2000年12月01日
都議会民主党 都政報告
福祉切り捨て御免は、ゴメンだ
東京都は、財政再建推進プランによって、シルバーパスなどの福祉施策も見直しの対象とするなど、都は厳しい福祉施策の見直しに着手しました。
それを受け都議会民主党は、慎重に議論を重ねた結果、当初見直し案に対し、再検討を求めました。
石原知事も私たちの要求を受け、一二年度の予算案のなかで以下のような改善案を示しました。
◎シルバーパスは、無料パスの交付事務費として年額六千円の一部負担を示していたが、年額千円に減額された。
◎老人福祉手当や老人医療費助成は、それぞれ経過措置を設けた。
◎在宅サービスの充実や健康づくりの推進のために区市町村への包括補助制度を創設し、二百二十八億円(特養ホーム経営支援百億を含む)を予算化した。

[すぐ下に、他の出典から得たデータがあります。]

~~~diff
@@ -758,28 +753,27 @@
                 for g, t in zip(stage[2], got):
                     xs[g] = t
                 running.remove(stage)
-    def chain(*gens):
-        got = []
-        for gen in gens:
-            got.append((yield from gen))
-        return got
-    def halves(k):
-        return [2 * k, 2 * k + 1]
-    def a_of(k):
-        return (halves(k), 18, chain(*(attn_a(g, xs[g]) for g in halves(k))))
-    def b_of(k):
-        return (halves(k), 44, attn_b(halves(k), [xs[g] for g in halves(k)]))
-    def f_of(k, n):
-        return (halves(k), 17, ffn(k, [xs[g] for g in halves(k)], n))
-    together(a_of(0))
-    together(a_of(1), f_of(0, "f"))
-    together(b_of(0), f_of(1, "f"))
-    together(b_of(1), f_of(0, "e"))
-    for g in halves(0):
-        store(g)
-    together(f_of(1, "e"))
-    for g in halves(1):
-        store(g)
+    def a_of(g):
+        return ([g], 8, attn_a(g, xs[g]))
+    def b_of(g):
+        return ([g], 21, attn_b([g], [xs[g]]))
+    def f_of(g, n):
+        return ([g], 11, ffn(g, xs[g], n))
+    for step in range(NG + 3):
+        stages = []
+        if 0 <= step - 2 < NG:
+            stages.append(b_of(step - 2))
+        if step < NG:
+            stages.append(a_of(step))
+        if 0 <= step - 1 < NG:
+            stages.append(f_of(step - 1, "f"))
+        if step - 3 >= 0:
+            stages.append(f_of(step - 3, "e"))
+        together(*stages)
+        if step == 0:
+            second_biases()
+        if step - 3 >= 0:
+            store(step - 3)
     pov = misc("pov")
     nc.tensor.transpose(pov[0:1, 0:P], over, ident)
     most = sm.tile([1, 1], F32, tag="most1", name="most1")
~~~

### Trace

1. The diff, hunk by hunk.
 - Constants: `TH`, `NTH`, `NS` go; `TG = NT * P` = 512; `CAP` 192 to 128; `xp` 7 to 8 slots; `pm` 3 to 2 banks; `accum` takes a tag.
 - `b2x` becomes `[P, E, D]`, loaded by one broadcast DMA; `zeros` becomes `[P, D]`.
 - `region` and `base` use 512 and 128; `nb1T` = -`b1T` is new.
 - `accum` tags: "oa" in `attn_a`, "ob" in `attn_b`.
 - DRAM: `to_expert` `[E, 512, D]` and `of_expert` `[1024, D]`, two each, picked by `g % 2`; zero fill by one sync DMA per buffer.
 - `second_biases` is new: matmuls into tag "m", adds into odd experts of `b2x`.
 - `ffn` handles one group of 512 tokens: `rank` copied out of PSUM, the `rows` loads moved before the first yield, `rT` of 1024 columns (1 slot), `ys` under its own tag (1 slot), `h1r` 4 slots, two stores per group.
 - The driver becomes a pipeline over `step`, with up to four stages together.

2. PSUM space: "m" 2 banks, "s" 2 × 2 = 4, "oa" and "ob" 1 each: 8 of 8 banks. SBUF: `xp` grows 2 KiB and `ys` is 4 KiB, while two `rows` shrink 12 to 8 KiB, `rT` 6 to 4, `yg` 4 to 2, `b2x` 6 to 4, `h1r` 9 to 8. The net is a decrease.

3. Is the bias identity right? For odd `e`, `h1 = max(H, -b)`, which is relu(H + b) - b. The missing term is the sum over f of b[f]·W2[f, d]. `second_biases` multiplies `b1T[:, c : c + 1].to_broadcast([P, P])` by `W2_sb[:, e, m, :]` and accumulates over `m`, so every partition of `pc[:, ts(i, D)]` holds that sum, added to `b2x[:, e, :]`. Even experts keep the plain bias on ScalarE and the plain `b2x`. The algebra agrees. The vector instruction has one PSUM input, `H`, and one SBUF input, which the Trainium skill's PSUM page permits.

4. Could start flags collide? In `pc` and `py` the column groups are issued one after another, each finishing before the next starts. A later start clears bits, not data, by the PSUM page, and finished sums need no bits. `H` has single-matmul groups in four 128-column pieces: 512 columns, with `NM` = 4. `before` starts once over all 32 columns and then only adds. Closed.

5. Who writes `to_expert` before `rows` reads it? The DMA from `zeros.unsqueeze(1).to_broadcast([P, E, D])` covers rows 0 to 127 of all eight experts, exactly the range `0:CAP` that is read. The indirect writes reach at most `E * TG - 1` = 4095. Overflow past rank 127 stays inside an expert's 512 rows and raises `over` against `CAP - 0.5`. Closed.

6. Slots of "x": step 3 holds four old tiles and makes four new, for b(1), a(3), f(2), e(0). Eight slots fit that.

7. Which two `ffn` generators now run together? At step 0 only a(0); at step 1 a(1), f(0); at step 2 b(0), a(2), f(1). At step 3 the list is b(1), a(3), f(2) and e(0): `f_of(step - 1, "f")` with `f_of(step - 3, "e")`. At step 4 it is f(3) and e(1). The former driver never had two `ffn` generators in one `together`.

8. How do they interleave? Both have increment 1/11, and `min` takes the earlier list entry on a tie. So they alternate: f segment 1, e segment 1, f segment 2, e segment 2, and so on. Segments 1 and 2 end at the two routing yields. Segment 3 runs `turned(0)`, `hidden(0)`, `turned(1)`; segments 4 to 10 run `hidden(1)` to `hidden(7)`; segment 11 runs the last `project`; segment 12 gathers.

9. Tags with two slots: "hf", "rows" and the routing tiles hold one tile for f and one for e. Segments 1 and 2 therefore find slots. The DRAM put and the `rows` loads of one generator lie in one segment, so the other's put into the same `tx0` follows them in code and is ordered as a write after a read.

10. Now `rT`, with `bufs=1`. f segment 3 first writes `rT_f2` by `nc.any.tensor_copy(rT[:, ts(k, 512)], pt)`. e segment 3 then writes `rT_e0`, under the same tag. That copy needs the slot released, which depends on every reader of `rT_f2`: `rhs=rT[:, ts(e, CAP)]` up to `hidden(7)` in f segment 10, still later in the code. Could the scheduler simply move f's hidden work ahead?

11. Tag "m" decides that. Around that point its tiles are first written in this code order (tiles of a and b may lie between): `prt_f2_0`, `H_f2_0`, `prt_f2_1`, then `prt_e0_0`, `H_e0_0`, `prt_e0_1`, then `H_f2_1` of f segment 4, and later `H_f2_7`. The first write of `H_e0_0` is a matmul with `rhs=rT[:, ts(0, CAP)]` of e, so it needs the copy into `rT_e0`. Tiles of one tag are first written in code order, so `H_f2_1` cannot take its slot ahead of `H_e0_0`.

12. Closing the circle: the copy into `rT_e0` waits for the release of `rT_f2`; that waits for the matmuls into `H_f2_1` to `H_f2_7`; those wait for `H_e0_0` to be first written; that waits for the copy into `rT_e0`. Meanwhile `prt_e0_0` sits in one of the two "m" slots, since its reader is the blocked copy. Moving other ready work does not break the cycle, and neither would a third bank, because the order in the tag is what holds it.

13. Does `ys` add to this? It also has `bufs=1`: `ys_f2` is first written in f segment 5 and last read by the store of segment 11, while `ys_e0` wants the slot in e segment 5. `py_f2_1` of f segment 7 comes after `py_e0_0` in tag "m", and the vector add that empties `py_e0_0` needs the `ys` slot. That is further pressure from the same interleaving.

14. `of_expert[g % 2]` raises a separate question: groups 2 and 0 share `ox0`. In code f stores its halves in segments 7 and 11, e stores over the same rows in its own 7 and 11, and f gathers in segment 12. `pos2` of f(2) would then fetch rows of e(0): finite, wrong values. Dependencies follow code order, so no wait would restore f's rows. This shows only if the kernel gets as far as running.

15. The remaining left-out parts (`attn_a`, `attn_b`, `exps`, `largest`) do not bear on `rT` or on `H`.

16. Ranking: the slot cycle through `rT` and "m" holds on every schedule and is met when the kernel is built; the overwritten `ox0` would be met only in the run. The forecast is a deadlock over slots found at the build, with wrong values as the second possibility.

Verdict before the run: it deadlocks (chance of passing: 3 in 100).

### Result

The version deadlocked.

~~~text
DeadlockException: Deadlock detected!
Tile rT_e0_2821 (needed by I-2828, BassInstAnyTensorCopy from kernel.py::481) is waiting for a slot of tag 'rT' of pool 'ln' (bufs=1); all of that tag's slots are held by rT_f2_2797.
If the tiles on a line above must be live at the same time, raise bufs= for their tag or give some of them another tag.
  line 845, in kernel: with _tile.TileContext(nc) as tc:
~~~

◎重症心身障害児手当は、所得制限(扶養三人の例で年収六百三十五万円)を導入していたが、対象外となる人については三年間の経過措置を設けた。
◎心身障害者医療費助成は、所得制限を引き下げるとともに一部負担(老人保健制度に準拠)を導入する案を示していたが、低所得者(住民税非課税)に対しては、本人負担なし(入院時の食事代を除く)とした。
◎乳幼児医療費助成は、一部負担(同上)を導入する案を示していたが、本人負担なし(同上)としたまま、逆に対象年齢を四歳から五歳に引き上げた。
◎総論
障害者の場合は、ある日突然、本人やその家族に降りかかり、経済的な負担、精神的な負担も大変大きいものがあります。障害者に対する在宅サービスについても、厳しすぎると判断し、反対しました。また、見直しに至るまでのプロセスが不十分だった点も残念です。それまで石原知事は一切福祉の見直しには発言せず、外形標準課税の喧噪のなかで、見直しが決定されてしまった感は否めません。